Giovanni Guerriero (Guerriero Produzione Pelletterie)
“Il distretto napoletano ha subito una flessione minore rispetto ad altri, ma soffre comunque per il calo degli ordini. La pelletteria si deve riorganizzare per affrontare il periodo e, soprattutto, non perdere pezzi per strada. Sono in maggiore difficoltà i brand piccoli, per i quali è più oneroso il processo di riorganizzazione, mentre i più grandi ce la faranno. Anche noi dobbiamo fare attenzione alla nostra filiera, ai fornitori piccoli e grandi, per aiutarli in un frangente che per loro può diventare insostenibile. Fare aggregazioni significa fare economia di scala, investimenti congiunti. Abbiamo know how e risorse da proteggere, anche col sostegno delle istituzioni: proteggere loro significa proteggere il nostro futuro”.

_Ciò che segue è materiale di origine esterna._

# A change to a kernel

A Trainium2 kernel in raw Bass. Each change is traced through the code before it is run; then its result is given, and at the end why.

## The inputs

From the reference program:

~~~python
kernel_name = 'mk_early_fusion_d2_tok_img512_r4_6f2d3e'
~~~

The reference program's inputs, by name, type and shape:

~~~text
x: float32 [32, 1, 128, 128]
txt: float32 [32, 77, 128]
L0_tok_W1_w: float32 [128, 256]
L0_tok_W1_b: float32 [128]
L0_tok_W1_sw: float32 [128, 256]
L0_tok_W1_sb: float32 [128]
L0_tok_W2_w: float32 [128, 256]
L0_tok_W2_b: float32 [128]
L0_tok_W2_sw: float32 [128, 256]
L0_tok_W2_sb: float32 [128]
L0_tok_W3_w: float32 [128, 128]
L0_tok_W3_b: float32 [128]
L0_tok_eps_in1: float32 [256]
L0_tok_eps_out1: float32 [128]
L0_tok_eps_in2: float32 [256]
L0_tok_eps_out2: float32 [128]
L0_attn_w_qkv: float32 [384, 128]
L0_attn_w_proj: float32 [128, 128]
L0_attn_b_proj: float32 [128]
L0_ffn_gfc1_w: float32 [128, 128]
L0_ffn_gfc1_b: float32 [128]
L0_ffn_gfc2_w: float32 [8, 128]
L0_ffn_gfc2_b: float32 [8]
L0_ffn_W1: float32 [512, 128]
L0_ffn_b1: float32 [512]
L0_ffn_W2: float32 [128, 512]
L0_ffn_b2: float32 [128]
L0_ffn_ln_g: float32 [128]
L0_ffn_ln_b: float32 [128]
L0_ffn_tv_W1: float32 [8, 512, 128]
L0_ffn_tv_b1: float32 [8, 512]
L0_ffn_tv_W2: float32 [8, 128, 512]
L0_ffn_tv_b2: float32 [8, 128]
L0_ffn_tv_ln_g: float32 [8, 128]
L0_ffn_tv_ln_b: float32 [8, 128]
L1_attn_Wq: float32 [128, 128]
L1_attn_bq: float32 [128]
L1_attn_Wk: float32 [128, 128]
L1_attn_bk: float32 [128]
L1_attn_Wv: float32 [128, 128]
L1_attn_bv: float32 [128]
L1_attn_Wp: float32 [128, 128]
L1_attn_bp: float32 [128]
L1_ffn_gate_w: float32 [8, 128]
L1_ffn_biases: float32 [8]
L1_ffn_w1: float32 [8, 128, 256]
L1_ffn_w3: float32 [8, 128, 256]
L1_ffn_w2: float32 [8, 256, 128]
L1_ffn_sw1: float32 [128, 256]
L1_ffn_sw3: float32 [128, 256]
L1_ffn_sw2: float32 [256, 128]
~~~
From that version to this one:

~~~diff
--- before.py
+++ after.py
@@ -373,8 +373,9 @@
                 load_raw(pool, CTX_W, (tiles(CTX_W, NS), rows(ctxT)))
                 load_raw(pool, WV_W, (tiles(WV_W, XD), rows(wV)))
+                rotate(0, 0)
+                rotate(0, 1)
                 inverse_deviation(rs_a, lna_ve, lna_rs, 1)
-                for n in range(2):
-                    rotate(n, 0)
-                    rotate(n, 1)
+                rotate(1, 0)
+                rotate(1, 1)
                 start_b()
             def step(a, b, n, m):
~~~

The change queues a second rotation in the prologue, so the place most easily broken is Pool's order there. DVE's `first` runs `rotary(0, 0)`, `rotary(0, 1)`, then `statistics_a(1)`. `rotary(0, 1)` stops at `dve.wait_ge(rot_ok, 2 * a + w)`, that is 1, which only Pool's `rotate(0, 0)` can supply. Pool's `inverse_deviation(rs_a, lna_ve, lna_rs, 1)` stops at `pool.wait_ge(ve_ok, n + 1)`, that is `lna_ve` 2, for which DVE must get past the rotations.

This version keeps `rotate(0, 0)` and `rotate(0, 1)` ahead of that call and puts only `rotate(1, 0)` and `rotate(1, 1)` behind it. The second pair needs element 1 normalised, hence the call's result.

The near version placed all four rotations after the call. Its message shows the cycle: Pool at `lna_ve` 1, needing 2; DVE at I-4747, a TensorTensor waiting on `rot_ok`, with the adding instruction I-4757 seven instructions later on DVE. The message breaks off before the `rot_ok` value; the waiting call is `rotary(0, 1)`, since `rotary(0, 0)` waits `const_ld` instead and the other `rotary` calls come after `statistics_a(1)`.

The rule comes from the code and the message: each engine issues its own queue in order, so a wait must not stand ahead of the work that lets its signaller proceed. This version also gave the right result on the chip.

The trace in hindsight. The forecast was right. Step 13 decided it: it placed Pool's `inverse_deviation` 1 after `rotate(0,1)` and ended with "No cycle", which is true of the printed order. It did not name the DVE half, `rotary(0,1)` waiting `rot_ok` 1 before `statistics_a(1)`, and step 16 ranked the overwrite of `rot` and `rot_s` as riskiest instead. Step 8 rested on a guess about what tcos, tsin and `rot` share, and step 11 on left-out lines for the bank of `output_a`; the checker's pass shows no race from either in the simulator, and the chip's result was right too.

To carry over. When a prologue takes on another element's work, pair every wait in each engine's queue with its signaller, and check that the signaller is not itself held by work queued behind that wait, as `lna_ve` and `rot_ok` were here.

Andrea Calistri (Sapaf Atelier 1954)
“I numeri in Toscana sono gravi, il ricorso alla CIG è enorme. Però ci sono anche investimenti delle griffe sul territorio, da ultimi quelli di Balenciaga e Louis Vuitton. La moda scommette sulla ripartenza. Ma il sistema delle piccole e medie imprese come reagirà? Nei prossimi anni sarà la digitalizzazione la leva della crescita. Il time to market è più stretto, mentre si assiste alla frantumazione degli ordini: tutto ciò avrà ripercussioni sul sistema industriale. Dobbiamo essere attentissimi al saper fare, ma crescere anche nel saper vendere, sia per chi ha brand proprio che per chi lavora conto terzi. Oltre alle aggregazioni servono sistemi che favoriscano la condivisione di progetti, idee, eccellenze. Come fatto da Fendi con Hand in Hand o da Dolce & Gabbana”.
Franco Gabbrielli (fondatore Gabs e presidente Assopellettieri)
“Abbiamo pochi strumenti per uscire dal tunnel. Il mercato interno, ad esempio. L’export a lungo è stato visto come più sicuro e redditizio. Ora quello italiano può dare sollievo, ma prima serve campagna pubblicitaria per sensibilizzare il cliente finale. La Cina è difficile da attaccare per una piccola impresa, così come il mercato digitale. Per questo è importante anche il ruolo di Assopellettieri, che può aiutare ad affrontare certi investimenti, così come a proporsi ai grandi brand e ad aprire i nuovi mercati”.